The "LLM Council" operates as a local web application, utilizing OpenRouter to dispatch user queries to a selection of leading LLMs, including those from OpenAI, Google, Anthropic, and xAI. Each model initially provides an independent response. Subsequently, these individual outputs are cross-reviewed by each LLM, with identities anonymized to ensure objective ranking based on accuracy and insight.

Following the review stage, a designated "Chairman" LLM then aggregates and synthesizes the evaluated responses into a single, comprehensive final answer presented to the user. Karpathy described the project as a "fun Saturday hack," emphasizing its "vibe coded" nature and his intent to explore side-by-side LLM evaluation, particularly for tasks like reading books. He noted, "Code is ephemeral now and libraries are over, ask your LLM to change it in whatever way you like."

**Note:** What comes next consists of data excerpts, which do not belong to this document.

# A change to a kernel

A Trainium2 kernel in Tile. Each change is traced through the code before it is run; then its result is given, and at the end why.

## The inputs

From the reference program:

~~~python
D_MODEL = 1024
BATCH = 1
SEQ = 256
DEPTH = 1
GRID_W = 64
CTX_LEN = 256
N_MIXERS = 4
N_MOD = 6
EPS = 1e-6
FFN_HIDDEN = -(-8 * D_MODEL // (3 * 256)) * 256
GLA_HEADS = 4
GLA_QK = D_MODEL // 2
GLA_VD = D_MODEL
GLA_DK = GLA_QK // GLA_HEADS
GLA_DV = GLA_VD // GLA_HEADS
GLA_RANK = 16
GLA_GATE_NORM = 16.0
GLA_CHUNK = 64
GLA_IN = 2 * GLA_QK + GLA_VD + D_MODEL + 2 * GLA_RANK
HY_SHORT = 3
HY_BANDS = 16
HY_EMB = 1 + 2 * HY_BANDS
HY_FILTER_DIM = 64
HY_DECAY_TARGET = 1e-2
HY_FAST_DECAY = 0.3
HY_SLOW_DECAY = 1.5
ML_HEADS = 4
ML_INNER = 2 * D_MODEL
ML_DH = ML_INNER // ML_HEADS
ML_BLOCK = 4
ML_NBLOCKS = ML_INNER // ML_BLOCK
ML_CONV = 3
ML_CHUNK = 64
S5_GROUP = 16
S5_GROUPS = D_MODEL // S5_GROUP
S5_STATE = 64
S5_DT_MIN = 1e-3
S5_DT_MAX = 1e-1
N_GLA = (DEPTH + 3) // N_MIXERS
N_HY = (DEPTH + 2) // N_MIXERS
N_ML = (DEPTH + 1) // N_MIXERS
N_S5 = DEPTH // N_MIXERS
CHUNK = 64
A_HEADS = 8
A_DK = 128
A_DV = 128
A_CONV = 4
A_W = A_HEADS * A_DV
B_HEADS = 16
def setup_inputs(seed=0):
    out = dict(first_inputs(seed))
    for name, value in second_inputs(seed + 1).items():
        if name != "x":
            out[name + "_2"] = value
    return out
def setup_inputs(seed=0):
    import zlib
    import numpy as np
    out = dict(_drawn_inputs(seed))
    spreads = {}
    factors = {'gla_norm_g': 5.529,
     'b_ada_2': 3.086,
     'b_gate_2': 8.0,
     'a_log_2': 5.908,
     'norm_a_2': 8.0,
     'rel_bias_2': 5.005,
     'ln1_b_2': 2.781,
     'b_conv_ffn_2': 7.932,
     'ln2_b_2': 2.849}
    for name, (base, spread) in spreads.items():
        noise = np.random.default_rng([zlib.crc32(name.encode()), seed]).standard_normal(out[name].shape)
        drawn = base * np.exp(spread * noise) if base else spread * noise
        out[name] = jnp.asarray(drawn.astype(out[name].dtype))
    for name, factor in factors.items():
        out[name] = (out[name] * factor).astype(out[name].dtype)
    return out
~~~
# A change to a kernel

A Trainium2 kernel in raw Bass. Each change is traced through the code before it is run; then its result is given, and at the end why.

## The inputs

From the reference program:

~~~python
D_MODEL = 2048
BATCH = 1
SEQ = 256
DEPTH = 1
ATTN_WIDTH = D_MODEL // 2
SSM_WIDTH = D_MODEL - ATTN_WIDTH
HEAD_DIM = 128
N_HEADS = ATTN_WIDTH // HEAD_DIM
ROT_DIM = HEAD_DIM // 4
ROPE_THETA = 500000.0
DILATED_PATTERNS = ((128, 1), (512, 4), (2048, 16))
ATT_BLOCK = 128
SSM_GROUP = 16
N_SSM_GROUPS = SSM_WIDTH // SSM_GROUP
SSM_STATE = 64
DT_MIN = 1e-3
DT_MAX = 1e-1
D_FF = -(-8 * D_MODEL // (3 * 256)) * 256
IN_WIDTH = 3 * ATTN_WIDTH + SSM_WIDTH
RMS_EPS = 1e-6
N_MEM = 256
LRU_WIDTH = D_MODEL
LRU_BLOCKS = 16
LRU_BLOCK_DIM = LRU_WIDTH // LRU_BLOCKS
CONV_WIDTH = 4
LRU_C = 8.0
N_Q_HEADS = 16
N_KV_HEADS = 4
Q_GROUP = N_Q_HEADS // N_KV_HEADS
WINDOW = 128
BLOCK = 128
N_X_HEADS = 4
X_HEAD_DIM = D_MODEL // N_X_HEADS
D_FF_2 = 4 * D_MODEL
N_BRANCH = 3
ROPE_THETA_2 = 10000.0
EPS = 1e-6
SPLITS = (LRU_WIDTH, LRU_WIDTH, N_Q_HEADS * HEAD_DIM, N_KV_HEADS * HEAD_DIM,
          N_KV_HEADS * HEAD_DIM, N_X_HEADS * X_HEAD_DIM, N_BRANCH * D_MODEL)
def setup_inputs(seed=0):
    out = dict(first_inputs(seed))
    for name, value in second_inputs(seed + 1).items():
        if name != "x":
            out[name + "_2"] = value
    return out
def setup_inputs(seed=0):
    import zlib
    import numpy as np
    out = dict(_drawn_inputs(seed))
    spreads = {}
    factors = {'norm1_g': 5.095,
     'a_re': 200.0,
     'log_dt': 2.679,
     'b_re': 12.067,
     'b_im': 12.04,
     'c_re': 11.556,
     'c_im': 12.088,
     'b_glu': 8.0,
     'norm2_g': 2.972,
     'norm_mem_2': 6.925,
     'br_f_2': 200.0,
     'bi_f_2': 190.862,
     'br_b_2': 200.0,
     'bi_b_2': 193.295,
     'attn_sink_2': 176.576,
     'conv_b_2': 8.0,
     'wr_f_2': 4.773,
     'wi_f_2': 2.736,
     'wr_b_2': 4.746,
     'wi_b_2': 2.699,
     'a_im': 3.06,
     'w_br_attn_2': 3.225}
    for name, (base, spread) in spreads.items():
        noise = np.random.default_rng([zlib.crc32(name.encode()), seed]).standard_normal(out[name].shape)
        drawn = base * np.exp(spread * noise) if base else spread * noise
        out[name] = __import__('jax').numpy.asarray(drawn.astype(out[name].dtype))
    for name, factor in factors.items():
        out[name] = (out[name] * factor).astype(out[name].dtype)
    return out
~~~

OpenRouter, a platform that facilitates access to various LLMs, plays a crucial role by routing the queries and managing the interactions between the council members. Users configure the participating LLMs and the Chairman model through a simple setup, requiring an OpenRouter API key. This approach allows for direct comparison and consensus-building among diverse AI perspectives.

Karpathy, known for his previous work as Director of AI at Tesla and projects like llm.c, continues to push the boundaries of LLM application and evaluation. The "LLM Council" offers a practical framework for users to gain more nuanced and thoroughly vetted information from the rapidly evolving landscape of large language models.